• Information given:
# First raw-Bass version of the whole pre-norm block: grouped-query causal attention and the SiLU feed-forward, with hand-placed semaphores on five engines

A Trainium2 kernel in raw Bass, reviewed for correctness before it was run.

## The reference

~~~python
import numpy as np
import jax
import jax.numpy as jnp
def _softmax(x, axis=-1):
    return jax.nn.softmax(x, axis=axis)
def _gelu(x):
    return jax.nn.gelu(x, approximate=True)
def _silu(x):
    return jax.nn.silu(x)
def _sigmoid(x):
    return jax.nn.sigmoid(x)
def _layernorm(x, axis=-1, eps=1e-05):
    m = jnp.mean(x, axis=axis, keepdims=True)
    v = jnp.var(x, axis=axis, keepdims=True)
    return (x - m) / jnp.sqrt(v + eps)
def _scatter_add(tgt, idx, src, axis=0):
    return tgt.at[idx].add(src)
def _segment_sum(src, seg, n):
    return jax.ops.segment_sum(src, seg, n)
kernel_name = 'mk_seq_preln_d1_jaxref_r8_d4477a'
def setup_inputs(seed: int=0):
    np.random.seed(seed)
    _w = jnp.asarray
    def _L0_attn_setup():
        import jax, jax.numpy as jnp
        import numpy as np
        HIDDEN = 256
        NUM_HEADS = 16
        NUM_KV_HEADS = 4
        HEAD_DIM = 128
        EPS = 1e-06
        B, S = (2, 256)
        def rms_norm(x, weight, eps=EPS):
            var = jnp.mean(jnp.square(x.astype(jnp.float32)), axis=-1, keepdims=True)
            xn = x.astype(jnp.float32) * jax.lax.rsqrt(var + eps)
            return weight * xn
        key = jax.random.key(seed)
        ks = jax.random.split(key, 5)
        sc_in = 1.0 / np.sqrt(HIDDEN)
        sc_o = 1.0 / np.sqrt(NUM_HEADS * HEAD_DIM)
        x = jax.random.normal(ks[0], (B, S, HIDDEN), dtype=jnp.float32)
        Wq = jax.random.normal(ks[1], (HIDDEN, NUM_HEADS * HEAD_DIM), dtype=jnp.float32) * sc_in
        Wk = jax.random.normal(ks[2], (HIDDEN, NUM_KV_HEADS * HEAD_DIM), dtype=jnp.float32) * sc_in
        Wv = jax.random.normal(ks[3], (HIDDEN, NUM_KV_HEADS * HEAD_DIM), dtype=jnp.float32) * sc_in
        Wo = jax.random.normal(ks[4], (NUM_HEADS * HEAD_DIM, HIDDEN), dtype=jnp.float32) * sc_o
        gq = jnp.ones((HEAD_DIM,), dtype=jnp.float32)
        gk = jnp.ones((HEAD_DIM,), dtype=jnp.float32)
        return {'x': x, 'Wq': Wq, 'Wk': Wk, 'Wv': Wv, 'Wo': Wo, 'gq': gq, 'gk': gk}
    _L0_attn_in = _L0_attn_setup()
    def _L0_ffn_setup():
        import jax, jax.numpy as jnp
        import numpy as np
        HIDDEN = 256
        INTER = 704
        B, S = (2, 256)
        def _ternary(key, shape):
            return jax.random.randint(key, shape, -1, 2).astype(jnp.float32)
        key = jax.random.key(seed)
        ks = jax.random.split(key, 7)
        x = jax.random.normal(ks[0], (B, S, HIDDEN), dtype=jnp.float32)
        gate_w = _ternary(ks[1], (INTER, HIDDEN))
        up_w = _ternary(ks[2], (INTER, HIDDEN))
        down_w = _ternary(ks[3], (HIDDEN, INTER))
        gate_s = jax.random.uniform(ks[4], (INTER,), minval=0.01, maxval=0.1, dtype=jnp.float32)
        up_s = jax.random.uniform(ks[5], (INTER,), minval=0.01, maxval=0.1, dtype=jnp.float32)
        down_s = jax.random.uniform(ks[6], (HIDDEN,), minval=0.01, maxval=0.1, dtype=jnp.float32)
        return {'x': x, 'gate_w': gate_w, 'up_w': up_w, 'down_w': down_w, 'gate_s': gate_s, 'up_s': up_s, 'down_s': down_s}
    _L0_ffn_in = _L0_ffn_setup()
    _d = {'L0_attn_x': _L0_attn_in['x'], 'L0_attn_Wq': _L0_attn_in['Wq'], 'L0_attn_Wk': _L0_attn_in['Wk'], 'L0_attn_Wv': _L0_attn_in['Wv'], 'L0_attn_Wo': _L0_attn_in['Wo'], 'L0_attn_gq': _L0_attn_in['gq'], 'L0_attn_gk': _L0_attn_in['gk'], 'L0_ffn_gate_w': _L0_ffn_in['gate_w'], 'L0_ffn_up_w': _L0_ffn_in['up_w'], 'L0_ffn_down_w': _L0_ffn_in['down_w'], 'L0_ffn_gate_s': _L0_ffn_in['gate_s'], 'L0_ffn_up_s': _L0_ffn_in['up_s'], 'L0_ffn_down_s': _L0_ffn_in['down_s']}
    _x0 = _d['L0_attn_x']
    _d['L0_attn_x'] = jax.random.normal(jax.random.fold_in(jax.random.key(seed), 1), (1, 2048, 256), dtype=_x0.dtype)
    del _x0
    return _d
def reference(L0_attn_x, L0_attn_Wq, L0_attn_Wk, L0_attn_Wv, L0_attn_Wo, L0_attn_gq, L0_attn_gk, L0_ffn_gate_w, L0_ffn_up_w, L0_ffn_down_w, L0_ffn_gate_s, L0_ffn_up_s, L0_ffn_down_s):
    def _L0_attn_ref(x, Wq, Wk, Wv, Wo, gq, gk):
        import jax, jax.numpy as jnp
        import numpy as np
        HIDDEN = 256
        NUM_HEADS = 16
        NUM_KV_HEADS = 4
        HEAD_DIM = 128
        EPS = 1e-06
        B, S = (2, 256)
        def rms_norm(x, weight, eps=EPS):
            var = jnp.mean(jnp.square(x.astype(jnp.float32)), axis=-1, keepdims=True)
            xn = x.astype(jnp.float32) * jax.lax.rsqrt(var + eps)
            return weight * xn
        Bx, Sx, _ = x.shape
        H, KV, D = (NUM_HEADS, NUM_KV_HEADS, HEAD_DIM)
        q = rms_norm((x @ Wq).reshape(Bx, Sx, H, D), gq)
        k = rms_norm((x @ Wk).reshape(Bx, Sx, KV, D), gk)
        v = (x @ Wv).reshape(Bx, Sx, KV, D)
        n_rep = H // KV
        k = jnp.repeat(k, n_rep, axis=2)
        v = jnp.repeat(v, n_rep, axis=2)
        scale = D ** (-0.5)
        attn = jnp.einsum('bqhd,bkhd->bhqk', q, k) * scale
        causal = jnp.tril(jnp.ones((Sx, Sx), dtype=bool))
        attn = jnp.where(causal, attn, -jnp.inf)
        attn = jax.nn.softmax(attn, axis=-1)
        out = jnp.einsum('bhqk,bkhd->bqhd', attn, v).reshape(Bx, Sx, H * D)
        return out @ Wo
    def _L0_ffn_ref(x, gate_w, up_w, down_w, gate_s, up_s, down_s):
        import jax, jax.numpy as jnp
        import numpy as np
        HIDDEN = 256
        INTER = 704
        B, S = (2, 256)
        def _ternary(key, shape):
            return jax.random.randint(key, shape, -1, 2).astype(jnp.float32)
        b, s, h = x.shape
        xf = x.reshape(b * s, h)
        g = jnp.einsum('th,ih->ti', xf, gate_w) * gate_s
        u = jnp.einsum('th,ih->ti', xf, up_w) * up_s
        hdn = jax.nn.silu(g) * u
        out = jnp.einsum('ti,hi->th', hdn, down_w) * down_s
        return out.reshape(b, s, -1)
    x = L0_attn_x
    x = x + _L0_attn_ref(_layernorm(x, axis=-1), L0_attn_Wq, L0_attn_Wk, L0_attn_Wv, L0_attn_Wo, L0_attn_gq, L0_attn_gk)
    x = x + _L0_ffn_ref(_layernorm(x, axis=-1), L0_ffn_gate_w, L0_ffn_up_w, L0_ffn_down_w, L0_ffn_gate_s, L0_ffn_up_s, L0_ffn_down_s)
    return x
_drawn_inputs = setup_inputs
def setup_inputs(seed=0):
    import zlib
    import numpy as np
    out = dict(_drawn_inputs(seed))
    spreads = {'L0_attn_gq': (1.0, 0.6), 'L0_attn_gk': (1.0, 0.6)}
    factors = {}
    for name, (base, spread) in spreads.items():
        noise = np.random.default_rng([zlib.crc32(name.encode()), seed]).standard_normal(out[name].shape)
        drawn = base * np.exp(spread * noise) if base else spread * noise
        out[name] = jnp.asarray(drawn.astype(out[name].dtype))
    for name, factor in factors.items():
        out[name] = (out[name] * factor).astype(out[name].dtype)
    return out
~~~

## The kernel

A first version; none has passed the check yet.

• What to work on: With the line holding "gk = jnp.ones((HEAD_DIM,), dtype=jnp.float32)" as the first and the line holding "(HIDDEN,), minval=0.01, maxval=0.1, dtype=jnp.float32)" as the last, set down that range of the entries above exactly, and nothing else.

• Response for this exercise:
        gk = jnp.ones((HEAD_DIM,), dtype=jnp.float32)
        return {'x': x, 'Wq': Wq, 'Wk': Wk, 'Wv': Wv, 'Wo': Wo, 'gq': gq, 'gk': gk}
    _L0_attn_in = _L0_attn_setup()
    def _L0_ffn_setup():
        import jax, jax.numpy as jnp
        import numpy as np
        HIDDEN = 256
        INTER = 704
        B, S = (2, 256)
        def _ternary(key, shape):
            return jax.random.randint(key, shape, -1, 2).astype(jnp.float32)
        key = jax.random.key(seed)
        ks = jax.random.split(key, 7)
        x = jax.random.normal(ks[0], (B, S, HIDDEN), dtype=jnp.float32)
        gate_w = _ternary(ks[1], (INTER, HIDDEN))
        up_w = _ternary(ks[2], (INTER, HIDDEN))
        down_w = _ternary(ks[3], (HIDDEN, INTER))
        gate_s = jax.random.uniform(ks[4], (INTER,), minval=0.01, maxval=0.1, dtype=jnp.float32)
        up_s = jax.random.uniform(ks[5], (INTER,), minval=0.01, maxval=0.1, dtype=jnp.float32)
        down_s = jax.random.uniform(ks[6], (HIDDEN,), minval=0.01, maxval=0.1, dtype=jnp.float32)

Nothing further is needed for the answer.